(SUPPLIED ENTRIES)

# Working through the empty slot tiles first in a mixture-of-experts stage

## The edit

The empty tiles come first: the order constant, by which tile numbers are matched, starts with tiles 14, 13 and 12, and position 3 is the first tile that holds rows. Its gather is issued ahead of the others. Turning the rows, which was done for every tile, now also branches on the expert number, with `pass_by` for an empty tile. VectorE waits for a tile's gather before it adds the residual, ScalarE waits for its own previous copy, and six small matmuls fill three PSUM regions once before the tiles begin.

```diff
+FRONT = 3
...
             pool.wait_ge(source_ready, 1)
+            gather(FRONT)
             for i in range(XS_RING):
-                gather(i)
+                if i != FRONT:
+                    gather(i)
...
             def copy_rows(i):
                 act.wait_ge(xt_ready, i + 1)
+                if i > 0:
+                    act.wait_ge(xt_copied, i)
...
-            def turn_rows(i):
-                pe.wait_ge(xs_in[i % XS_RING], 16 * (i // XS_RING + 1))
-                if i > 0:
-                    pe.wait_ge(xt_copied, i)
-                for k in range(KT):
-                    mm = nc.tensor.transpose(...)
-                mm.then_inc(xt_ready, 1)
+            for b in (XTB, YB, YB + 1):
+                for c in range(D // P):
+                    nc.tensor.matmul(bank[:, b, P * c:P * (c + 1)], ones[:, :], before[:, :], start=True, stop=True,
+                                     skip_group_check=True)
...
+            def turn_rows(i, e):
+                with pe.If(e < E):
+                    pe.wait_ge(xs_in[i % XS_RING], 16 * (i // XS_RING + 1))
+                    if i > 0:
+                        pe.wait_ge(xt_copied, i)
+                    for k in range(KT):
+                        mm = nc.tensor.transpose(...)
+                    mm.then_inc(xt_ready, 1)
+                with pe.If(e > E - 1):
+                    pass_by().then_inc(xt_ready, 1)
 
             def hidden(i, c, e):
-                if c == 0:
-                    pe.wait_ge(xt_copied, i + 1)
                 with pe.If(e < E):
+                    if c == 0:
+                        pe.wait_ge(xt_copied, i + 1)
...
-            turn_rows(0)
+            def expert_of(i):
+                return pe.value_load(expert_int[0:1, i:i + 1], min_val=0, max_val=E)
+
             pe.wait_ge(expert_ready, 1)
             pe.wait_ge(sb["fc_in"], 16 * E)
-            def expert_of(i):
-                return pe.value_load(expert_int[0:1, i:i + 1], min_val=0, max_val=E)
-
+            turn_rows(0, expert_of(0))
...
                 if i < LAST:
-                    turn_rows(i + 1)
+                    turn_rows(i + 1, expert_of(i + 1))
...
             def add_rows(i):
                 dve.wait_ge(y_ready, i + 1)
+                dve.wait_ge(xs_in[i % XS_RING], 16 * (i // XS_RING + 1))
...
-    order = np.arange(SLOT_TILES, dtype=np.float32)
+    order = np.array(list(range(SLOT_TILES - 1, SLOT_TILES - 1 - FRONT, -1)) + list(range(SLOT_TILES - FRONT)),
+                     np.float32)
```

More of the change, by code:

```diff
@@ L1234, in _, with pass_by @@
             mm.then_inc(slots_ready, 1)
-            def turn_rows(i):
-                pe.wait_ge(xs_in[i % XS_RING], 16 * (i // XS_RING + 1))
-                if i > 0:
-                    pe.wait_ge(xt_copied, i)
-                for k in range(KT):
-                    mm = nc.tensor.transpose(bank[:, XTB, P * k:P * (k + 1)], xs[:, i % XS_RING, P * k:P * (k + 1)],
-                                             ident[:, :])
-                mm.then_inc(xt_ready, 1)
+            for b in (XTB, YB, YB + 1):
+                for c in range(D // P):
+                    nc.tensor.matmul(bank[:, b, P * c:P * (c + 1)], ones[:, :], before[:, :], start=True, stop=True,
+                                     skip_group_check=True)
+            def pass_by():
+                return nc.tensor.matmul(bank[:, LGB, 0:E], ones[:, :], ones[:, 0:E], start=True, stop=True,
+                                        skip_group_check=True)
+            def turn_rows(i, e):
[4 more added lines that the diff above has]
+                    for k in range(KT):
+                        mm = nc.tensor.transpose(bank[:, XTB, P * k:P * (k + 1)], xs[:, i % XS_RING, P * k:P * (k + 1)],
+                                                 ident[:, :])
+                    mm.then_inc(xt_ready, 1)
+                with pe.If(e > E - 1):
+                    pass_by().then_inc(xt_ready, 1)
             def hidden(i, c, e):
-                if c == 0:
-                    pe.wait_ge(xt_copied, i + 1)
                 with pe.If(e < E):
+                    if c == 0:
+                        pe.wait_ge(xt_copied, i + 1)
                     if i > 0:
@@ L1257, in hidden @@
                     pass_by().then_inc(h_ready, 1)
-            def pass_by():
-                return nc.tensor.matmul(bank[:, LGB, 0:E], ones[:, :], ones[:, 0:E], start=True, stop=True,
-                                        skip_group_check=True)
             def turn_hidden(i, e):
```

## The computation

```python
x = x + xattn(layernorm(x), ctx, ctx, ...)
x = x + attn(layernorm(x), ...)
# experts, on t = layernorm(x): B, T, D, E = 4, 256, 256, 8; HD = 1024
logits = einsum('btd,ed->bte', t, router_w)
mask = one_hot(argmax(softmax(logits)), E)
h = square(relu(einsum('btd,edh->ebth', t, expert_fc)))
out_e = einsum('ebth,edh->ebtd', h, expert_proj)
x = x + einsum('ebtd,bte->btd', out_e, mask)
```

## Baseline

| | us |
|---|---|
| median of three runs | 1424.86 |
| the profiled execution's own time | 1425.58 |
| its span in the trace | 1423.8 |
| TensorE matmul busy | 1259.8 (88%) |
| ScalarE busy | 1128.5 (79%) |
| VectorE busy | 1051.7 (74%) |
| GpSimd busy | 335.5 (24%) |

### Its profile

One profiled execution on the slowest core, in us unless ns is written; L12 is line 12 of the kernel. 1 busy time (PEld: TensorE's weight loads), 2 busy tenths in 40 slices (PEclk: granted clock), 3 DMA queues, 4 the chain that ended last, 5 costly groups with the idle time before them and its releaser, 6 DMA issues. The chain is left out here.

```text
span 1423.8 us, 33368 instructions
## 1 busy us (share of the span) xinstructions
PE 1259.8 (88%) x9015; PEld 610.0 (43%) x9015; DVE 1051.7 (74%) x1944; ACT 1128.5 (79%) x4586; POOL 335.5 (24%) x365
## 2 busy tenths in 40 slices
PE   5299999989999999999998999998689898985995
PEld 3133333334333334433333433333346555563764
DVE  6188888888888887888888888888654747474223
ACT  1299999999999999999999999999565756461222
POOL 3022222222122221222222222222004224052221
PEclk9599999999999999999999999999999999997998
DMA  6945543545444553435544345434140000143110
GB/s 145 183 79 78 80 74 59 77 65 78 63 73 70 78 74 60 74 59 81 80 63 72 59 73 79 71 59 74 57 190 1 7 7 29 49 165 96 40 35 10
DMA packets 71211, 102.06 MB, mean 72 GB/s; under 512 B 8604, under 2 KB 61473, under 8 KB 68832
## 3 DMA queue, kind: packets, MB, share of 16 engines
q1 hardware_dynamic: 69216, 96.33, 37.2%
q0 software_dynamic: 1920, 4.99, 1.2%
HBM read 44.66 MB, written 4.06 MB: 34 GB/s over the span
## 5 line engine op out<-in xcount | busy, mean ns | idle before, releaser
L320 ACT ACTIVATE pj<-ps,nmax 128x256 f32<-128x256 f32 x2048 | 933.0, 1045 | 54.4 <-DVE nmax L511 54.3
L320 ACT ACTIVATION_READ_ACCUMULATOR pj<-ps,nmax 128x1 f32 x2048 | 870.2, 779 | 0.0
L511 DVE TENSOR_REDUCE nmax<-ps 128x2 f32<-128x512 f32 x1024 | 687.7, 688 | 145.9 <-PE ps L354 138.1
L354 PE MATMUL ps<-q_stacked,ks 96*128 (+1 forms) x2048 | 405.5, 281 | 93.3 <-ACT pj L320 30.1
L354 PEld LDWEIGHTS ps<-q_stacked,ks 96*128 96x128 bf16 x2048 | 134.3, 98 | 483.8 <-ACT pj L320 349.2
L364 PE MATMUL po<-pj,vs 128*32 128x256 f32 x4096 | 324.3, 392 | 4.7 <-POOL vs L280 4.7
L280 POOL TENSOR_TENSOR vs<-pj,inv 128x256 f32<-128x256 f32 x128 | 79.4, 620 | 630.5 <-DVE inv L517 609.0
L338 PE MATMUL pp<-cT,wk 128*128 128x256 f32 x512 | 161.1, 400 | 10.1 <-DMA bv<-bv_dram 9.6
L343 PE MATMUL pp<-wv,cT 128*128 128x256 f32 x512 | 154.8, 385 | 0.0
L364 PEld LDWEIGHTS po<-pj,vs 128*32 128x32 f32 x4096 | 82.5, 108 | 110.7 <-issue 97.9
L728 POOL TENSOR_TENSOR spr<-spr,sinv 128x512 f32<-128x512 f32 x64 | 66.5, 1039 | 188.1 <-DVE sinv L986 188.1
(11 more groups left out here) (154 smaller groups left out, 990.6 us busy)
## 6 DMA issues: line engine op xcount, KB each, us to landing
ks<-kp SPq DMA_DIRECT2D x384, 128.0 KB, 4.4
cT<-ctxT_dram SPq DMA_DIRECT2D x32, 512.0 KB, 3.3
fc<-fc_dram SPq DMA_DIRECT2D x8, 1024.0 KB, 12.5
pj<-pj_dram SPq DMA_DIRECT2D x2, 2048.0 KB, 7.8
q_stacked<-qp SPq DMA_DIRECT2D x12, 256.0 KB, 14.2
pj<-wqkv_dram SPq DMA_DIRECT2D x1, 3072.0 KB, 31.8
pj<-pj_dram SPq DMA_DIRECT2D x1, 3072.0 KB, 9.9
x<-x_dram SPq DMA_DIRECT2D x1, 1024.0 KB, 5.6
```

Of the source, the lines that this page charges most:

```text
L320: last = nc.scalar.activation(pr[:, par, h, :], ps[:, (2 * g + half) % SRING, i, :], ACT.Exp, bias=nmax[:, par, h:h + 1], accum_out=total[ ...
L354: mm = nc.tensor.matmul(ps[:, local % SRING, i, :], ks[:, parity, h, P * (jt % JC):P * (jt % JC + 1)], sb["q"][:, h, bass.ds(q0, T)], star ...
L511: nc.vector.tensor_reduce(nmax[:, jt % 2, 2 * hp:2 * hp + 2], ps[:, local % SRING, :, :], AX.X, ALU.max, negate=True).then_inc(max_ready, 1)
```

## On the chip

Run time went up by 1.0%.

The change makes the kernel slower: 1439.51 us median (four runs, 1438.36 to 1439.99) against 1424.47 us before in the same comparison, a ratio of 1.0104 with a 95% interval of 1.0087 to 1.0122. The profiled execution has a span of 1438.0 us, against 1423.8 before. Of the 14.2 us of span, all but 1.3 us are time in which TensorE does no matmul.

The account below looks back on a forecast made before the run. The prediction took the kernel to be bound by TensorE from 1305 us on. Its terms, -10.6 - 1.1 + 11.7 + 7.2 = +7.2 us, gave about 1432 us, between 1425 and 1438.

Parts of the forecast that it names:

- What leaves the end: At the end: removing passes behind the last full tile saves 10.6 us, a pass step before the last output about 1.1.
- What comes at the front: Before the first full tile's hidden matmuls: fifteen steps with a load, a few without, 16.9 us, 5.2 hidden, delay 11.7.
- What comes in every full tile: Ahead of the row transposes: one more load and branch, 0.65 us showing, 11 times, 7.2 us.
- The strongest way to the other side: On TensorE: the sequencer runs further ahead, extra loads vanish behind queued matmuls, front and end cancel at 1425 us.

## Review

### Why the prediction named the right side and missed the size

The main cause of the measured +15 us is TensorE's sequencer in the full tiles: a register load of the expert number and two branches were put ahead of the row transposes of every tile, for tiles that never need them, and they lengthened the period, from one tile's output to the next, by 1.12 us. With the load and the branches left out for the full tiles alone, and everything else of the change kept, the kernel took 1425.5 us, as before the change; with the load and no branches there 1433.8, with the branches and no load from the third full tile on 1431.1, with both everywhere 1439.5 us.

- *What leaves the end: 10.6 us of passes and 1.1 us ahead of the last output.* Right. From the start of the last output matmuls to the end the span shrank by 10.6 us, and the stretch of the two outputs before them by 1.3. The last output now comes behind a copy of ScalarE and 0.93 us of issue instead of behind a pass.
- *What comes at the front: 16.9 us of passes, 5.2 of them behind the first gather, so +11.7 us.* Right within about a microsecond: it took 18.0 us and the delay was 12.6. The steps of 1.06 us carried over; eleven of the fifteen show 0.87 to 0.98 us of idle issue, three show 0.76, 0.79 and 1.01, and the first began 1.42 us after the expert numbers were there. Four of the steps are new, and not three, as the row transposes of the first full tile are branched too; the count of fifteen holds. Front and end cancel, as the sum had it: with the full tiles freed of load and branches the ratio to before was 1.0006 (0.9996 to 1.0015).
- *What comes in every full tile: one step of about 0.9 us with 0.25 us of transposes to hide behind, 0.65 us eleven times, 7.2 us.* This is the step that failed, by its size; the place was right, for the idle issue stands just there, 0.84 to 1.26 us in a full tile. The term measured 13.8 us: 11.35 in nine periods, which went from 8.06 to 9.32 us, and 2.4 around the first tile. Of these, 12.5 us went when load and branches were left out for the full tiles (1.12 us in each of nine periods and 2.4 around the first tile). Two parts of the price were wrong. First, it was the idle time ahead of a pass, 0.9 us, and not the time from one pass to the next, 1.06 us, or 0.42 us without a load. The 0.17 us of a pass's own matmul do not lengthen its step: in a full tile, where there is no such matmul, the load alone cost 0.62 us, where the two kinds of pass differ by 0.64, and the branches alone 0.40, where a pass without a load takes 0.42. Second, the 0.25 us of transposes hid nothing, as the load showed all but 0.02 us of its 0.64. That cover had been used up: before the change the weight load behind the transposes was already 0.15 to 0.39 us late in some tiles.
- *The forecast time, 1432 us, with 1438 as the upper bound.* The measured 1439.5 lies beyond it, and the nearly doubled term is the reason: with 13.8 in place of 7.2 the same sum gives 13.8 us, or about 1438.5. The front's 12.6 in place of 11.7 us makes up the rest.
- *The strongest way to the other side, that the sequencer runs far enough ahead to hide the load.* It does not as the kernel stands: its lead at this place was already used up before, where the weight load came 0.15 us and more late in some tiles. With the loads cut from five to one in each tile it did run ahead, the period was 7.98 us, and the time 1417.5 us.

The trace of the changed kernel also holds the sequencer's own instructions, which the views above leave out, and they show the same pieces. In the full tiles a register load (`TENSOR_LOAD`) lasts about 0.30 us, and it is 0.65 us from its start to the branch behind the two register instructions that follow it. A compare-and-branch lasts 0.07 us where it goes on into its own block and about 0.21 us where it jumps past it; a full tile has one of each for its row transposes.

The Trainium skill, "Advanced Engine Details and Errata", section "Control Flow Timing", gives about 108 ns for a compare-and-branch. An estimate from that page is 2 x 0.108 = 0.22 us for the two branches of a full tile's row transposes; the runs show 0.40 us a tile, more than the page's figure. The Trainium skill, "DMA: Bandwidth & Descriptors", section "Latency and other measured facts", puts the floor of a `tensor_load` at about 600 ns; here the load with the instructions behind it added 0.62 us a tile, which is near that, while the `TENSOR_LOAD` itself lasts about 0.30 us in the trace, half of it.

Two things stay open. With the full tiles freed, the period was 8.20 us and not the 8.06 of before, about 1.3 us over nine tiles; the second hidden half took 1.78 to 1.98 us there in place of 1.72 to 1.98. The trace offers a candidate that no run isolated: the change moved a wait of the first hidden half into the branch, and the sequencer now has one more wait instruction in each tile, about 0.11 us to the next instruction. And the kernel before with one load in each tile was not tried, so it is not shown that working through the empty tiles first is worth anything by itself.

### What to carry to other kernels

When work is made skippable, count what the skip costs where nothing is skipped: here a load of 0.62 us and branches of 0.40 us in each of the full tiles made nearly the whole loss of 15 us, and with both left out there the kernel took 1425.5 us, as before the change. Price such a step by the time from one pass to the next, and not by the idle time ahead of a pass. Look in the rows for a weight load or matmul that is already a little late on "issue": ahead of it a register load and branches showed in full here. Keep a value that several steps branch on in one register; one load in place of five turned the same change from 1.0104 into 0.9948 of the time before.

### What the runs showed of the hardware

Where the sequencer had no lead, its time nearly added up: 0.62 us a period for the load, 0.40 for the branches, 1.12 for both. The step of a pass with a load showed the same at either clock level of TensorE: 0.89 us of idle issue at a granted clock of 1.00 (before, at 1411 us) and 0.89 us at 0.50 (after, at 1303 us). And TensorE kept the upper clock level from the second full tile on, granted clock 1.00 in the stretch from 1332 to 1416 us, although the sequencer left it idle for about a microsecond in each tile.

(End SUPPLIED ENTRIES)

→ INSTRUCTIONS FOR THE TASK:
In the records above, which lines hold the string "side"? Copy each one.

→ EXERCISE ANSWER:
- The strongest way to the other side: On TensorE: the sequencer runs further ahead, extra loads vanish behind queued matmuls, front and end cancel at 1425 us.
### Why the prediction named the right side and missed the size
- *The strongest way to the other side, that the sequencer runs far enough ahead to hide the load.* It does not as the kernel stands: its lead at this place was already used up before, where the weight load came 0.15 us and more late in some tiles. With the loads cut from five to one in each tile it did run ahead, the period was 7.98 us, and the time 1417.5 us.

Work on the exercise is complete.